Home/
Part XI — Performance & Cost Optimization (Making It Fast and Affordable)/33. Latency Optimization/33.1 Cutting prompt size without losing accuracy
33.1 Cutting prompt size without losing accuracy
Overview and links for this section of the guide.
Identifying Prompt Bloat
Big prompts are slow. The prefill stage (reading the prompt) is fast, but a huge prompt often leads to a "slower start" as the model attends to all tokens, and it increases the chance of the model generating a long-winded response.
Common sources of bloat:
- Copy-pasted entire files when only a function signature was needed.
- Excessive XML tags used for structure (JSON is tighter).
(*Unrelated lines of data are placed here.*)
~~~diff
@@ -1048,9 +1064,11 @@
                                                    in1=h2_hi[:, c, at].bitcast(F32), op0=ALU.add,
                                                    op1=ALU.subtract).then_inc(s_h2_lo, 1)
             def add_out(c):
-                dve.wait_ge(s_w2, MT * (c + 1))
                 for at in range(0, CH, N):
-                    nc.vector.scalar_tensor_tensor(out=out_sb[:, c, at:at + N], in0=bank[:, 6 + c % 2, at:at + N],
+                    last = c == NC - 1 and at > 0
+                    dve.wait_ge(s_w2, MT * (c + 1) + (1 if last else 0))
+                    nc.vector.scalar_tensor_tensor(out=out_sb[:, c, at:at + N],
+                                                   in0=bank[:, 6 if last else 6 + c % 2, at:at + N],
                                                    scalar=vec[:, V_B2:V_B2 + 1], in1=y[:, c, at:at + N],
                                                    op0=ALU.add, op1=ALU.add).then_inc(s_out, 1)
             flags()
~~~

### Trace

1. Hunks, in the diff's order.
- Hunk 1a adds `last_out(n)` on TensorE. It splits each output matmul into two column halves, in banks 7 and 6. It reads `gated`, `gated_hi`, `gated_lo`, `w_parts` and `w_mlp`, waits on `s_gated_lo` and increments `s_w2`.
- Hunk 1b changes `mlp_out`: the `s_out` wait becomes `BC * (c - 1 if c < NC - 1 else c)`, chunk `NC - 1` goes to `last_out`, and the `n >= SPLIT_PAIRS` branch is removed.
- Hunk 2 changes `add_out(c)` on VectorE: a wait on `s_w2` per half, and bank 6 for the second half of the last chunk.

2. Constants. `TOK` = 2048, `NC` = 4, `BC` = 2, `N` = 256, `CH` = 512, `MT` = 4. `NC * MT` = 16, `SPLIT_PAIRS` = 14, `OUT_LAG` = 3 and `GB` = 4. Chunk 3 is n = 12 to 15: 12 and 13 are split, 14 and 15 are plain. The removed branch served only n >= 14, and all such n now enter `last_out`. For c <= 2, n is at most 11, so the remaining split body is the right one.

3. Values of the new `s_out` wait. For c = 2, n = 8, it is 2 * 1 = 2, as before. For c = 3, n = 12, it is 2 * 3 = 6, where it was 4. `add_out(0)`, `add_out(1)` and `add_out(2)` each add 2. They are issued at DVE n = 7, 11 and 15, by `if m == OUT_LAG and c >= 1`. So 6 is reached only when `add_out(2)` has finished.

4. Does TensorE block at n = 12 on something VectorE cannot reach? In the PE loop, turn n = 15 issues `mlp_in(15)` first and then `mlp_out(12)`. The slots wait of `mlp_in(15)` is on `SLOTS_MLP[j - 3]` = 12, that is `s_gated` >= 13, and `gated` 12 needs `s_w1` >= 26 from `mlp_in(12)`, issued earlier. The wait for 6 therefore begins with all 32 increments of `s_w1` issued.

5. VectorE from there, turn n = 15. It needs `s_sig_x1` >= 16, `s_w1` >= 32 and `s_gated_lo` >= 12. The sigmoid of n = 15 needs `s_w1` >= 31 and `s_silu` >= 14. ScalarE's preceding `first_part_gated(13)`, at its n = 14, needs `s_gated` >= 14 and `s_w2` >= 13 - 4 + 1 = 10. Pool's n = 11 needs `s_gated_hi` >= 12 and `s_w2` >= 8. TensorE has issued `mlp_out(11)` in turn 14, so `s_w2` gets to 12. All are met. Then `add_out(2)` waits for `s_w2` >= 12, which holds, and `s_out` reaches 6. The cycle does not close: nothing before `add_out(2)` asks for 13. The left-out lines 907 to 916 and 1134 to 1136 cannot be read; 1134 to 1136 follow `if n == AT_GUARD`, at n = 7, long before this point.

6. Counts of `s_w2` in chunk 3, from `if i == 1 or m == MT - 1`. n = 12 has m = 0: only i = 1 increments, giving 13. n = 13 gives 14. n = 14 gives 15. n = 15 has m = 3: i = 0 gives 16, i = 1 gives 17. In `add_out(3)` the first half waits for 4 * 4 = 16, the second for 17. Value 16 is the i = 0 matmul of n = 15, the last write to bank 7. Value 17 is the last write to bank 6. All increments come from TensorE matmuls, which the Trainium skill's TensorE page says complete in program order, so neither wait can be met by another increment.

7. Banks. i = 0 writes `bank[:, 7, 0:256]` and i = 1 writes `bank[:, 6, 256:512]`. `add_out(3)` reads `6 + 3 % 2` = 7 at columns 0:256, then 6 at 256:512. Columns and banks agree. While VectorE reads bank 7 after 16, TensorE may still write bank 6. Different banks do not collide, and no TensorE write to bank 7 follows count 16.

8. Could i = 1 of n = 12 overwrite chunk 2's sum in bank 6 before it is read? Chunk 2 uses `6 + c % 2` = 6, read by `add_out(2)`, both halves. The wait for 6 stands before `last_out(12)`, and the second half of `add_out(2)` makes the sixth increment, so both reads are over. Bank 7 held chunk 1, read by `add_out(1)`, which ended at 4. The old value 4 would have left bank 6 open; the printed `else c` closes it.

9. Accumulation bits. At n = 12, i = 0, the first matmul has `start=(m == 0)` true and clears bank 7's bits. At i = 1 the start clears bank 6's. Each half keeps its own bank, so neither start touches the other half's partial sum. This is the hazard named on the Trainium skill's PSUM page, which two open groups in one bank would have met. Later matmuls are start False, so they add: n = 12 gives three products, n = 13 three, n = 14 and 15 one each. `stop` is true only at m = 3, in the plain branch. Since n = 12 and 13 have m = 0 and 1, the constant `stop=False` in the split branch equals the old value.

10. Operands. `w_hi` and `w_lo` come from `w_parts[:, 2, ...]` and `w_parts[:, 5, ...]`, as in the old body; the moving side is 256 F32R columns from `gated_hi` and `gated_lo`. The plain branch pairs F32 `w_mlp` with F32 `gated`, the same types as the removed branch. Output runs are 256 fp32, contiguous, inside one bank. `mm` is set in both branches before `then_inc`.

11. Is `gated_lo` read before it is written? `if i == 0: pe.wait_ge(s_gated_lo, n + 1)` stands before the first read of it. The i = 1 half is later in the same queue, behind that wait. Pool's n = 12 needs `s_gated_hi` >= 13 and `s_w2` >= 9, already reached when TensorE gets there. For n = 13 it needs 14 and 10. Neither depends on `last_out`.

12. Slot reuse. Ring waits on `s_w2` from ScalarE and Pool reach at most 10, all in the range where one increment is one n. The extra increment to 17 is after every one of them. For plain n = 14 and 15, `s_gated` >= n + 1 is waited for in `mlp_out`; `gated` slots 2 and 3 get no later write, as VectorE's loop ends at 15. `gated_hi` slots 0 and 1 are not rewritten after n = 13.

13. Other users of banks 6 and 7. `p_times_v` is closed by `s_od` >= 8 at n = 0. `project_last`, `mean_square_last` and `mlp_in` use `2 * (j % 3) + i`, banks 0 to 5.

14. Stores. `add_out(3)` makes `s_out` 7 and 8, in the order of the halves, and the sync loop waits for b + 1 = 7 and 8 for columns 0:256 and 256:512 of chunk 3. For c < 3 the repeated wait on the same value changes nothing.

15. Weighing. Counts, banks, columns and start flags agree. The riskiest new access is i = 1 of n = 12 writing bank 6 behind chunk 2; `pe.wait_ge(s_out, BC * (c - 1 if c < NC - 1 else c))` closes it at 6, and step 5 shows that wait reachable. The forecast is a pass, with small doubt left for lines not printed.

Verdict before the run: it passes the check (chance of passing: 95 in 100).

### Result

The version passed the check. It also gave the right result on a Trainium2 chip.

- Over-polite instructions ("Please, if you would be so kind...").
Compression Techniques
- Remove "Chatter": Delete polite phrases. "Write a function to..." is better than "I was wondering if you could help me write a function to..."
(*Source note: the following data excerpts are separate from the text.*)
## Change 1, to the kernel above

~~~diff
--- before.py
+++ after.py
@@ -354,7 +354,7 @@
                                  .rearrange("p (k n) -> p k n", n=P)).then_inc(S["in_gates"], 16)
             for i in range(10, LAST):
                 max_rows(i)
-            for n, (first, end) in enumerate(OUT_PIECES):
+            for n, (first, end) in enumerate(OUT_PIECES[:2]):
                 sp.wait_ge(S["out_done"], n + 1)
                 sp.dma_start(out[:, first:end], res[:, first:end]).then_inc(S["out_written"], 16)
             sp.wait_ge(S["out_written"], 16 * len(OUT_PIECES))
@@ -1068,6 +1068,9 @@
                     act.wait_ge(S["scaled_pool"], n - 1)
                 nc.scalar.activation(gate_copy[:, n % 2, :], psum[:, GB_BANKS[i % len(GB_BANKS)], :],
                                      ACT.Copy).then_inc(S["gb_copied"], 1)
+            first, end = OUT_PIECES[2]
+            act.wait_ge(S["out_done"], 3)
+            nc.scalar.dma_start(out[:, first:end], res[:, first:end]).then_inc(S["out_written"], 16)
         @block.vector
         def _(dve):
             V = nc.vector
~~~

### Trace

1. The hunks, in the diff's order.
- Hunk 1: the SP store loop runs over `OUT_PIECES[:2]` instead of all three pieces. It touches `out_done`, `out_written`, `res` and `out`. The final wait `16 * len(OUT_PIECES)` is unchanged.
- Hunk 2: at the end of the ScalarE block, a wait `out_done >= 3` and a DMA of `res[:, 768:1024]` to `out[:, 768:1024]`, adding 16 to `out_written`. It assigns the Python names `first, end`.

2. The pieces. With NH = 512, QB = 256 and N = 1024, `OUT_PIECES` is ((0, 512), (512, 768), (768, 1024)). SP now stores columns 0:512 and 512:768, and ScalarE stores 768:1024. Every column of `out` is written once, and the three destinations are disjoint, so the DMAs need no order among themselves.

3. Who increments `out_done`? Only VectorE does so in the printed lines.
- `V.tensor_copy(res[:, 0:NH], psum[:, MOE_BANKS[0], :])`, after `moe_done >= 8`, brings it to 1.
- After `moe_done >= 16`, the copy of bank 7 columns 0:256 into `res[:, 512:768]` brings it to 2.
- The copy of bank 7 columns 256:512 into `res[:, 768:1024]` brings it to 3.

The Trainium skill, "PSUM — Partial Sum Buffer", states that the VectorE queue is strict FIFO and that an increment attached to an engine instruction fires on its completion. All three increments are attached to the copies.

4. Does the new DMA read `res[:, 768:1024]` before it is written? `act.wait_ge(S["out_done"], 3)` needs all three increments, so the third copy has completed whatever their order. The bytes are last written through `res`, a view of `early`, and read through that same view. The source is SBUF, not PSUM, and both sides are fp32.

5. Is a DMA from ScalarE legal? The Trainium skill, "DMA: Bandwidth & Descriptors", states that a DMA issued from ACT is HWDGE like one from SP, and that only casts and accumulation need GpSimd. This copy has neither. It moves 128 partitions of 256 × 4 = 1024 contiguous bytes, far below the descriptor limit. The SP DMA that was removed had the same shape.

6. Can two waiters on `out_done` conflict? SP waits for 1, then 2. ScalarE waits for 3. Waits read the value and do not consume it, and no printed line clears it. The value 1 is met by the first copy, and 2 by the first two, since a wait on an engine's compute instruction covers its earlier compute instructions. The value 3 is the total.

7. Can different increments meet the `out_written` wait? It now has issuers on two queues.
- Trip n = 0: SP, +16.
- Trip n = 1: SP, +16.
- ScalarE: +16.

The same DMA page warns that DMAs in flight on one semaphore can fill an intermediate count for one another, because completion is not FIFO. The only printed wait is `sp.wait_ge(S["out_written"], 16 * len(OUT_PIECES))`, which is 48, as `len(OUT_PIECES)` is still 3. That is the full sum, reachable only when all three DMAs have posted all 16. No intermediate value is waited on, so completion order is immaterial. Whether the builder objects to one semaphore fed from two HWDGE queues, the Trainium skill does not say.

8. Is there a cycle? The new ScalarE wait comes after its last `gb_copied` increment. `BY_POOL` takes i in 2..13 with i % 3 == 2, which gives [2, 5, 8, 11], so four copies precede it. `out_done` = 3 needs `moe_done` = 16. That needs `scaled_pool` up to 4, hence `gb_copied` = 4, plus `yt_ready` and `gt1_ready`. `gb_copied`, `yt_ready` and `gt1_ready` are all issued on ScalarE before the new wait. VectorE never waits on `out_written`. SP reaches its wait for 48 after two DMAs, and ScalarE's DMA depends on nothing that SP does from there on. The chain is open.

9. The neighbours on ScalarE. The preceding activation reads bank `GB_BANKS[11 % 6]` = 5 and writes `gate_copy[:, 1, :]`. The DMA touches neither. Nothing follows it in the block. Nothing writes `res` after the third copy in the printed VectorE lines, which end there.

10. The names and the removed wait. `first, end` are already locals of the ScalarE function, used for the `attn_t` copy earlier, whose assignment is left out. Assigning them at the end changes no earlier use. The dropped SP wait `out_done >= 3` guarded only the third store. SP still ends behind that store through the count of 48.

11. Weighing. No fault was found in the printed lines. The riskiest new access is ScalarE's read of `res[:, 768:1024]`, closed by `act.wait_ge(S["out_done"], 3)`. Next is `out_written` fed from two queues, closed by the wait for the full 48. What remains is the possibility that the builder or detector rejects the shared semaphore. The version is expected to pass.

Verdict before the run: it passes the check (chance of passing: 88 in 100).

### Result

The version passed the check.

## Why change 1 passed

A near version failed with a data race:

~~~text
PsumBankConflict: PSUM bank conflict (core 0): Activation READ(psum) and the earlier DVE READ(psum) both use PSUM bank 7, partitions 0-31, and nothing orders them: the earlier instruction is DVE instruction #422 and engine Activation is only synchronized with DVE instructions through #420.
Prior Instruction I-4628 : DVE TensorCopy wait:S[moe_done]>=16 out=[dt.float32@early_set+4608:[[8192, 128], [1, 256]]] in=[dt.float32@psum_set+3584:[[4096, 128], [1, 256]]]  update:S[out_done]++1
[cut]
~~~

- Use Reference IDs: Instead of repeating a filename 10 times, say "File A" and define it once.
- Ask for Brevity: Explicitly instruct: "Do not explain. Return code only." This saves massive output latency.
The "Code Only" Rule
The fastest way to reduce latency is to stop the model from explaining itself. If you just need the diff, ask for the diff. Explanations take seconds to generate.